OT: Tech Writers & Wikis
Ron Miller
ronsmiller at comcast.net
Mon Mar 19 04:58:15 PDT 2007
I disagree. I think Wikis can be very useful and hardly dawdling--could
actually save time. They can provide a central place to share tips and
tricks, to announce code updates, share code snippets and other
information useful to a team.
What's more when used with an environment like Sharepoint, you can
upload code changes and doc updates and have all the information and
announcements related to a project in a central place.

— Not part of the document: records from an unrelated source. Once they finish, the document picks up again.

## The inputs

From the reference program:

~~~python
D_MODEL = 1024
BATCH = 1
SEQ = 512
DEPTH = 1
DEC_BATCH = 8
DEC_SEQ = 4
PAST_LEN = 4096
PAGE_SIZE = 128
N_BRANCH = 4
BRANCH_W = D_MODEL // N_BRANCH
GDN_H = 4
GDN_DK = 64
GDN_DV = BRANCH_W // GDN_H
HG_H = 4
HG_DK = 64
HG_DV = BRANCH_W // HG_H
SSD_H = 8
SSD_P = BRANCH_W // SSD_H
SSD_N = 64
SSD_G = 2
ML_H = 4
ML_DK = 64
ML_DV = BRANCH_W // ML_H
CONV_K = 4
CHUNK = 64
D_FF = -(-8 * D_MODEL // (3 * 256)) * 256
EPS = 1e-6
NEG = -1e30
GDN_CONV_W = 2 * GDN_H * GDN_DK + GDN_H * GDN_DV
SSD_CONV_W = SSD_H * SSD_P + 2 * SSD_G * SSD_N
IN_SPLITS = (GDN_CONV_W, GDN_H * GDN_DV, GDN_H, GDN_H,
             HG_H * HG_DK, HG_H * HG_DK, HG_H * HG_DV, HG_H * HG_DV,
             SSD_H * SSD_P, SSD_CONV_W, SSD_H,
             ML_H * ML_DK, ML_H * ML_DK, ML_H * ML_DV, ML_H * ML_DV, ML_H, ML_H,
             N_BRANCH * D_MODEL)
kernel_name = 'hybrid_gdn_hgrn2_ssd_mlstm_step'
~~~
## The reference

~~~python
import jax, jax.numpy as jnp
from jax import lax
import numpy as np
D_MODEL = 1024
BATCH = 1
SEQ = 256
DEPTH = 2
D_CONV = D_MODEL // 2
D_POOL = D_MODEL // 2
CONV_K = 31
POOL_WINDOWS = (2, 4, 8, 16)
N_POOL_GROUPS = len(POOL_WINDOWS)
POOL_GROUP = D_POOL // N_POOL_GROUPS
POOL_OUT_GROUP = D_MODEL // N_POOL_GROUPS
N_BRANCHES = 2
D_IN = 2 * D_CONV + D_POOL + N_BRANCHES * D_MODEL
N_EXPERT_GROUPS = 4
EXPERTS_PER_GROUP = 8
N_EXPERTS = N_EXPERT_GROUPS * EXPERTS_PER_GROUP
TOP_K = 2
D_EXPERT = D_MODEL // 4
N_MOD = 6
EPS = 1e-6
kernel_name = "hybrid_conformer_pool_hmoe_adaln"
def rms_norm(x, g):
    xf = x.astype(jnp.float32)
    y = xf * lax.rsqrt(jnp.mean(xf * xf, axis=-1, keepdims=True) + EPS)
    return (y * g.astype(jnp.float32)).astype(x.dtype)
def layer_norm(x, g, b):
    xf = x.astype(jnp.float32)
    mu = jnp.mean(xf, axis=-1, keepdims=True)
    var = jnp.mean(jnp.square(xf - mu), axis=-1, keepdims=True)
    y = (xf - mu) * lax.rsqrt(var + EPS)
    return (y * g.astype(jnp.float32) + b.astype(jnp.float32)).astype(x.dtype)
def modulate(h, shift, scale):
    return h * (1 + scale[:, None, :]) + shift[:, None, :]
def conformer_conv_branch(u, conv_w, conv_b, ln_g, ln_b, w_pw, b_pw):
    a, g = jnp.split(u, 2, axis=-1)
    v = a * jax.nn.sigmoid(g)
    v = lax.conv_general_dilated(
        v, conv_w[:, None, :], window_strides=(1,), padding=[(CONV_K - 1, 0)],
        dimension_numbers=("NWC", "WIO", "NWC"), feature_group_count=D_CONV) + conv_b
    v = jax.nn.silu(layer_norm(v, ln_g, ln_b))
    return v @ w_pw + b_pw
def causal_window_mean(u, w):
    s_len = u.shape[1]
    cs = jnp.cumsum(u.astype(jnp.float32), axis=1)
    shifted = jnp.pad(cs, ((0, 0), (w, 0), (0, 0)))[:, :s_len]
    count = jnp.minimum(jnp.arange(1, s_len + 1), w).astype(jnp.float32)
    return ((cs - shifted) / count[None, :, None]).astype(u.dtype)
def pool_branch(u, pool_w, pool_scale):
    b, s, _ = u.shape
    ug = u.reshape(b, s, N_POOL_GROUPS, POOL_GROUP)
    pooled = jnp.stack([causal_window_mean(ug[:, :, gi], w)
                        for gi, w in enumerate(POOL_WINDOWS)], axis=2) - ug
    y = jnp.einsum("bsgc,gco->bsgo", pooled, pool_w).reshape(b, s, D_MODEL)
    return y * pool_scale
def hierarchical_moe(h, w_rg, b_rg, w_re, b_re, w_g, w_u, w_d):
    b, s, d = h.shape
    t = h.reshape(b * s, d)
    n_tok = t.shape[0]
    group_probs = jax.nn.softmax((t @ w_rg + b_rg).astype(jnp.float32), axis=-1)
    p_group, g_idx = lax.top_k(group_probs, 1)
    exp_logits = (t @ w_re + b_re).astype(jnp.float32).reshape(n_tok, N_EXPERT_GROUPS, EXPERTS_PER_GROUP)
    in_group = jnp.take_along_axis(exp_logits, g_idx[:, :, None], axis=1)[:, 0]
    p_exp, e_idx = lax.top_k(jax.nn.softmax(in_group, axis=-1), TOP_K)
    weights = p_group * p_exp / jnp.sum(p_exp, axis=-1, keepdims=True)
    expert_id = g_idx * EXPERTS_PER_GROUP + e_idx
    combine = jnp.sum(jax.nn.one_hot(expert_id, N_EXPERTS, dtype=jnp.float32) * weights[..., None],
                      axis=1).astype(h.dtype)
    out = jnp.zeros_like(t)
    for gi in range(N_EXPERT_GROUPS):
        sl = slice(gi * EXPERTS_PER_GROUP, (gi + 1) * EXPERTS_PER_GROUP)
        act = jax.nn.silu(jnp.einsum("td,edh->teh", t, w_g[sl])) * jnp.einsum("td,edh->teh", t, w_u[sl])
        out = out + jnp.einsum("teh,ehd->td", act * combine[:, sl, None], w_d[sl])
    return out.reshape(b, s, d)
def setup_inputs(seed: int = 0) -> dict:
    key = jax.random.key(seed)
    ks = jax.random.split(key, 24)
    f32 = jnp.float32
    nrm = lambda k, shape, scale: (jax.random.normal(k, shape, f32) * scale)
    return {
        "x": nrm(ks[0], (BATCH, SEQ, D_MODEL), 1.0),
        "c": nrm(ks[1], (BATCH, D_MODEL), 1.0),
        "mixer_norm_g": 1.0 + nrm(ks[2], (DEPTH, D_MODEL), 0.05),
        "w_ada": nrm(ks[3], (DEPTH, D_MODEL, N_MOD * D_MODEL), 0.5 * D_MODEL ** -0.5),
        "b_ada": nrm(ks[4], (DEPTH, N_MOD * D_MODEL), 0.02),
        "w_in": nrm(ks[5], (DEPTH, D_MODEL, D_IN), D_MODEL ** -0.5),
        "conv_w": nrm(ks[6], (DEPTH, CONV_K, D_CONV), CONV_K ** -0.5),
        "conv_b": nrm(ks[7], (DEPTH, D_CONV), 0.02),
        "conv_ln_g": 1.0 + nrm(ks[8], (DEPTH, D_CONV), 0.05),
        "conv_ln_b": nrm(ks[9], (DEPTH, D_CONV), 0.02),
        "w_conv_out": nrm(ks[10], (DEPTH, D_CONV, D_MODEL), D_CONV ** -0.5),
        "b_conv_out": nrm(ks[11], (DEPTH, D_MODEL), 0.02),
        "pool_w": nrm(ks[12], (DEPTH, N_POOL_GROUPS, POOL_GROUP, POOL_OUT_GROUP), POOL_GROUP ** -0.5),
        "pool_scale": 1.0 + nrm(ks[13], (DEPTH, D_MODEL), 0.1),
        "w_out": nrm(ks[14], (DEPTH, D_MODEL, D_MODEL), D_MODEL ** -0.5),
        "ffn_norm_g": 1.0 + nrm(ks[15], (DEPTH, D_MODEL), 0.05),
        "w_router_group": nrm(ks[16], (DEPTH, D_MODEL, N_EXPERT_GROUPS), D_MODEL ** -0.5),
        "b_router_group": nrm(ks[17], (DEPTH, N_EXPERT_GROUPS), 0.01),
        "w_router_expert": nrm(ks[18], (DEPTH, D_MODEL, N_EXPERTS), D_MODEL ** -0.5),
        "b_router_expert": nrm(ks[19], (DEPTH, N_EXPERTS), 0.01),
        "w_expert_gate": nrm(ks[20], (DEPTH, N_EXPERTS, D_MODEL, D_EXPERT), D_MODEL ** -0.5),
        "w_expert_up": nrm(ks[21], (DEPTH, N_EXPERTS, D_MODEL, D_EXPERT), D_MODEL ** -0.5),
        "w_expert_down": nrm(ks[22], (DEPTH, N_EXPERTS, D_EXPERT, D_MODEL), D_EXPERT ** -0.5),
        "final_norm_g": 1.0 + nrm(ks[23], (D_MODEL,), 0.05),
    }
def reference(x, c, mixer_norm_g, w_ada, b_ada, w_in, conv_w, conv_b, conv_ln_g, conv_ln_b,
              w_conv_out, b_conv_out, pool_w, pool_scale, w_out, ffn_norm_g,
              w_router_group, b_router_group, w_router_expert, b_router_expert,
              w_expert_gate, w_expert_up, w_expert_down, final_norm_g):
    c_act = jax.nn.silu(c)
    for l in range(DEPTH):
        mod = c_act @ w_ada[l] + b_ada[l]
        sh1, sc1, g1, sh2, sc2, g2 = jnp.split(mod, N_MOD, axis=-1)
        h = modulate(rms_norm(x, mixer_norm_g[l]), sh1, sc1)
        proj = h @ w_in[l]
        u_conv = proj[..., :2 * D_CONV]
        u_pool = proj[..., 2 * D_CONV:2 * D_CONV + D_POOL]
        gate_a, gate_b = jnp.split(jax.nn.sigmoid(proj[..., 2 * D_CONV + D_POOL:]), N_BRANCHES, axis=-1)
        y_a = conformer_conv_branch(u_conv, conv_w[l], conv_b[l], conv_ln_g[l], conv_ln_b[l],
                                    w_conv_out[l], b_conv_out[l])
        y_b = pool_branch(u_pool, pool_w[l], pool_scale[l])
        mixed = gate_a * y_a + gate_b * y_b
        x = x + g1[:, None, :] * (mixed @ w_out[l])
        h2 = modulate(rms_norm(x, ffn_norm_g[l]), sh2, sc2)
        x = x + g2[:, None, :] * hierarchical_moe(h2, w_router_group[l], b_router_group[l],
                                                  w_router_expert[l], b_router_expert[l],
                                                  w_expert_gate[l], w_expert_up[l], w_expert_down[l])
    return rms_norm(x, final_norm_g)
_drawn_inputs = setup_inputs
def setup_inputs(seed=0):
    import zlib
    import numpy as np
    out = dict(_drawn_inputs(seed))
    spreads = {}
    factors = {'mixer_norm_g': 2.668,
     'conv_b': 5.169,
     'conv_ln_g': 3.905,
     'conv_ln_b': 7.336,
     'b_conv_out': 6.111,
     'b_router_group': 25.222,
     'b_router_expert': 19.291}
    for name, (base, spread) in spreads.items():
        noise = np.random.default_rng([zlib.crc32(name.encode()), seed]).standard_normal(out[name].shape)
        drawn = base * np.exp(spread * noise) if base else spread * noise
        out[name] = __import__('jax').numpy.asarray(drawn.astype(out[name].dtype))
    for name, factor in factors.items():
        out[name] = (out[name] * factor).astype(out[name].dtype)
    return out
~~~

Check out this company: http://www.tractionsoftware.com/.
Ron
Whites wrote:
> For starters, to the guy at SFSU trying to learn how to write, take
> another run at that sentence: "I am writing a white paper for my class,
> and I'm searching for writers
> who use wikis."
>
> I've been asked before what I thought about wikis in a software
> documentation environment. I suspect that the only reason Anarchipedia
> works at all is because there exists a large population of educated
> types who are willing to contribute and who are able to do so because
> they are writing their entries on someone else's nickel. Probably
> university souls who would otherwise be preparing lectures or grading
> some of the few papers that students still claim to write. Or maybe they
> are just avoiding their tedious chores.
>
> I'm dubious that folks in most development environments have the leisure
> to dawdle around in a wiki when they have their own workloads to get
> through. Or am I misunderstanding the charm of a wiki? It sounds like a
> mechanism to convince other people to do my work.
>
> will white
>
> On Mar 18, 2007, at 5:51 PM, Diane Gaskill wrote:
>
>> I am writing a white paper for my class, and I'm searching for writers
>> that use wikis.
>
> ++++++++++++++++++++++++++
> There is something fascinating about science.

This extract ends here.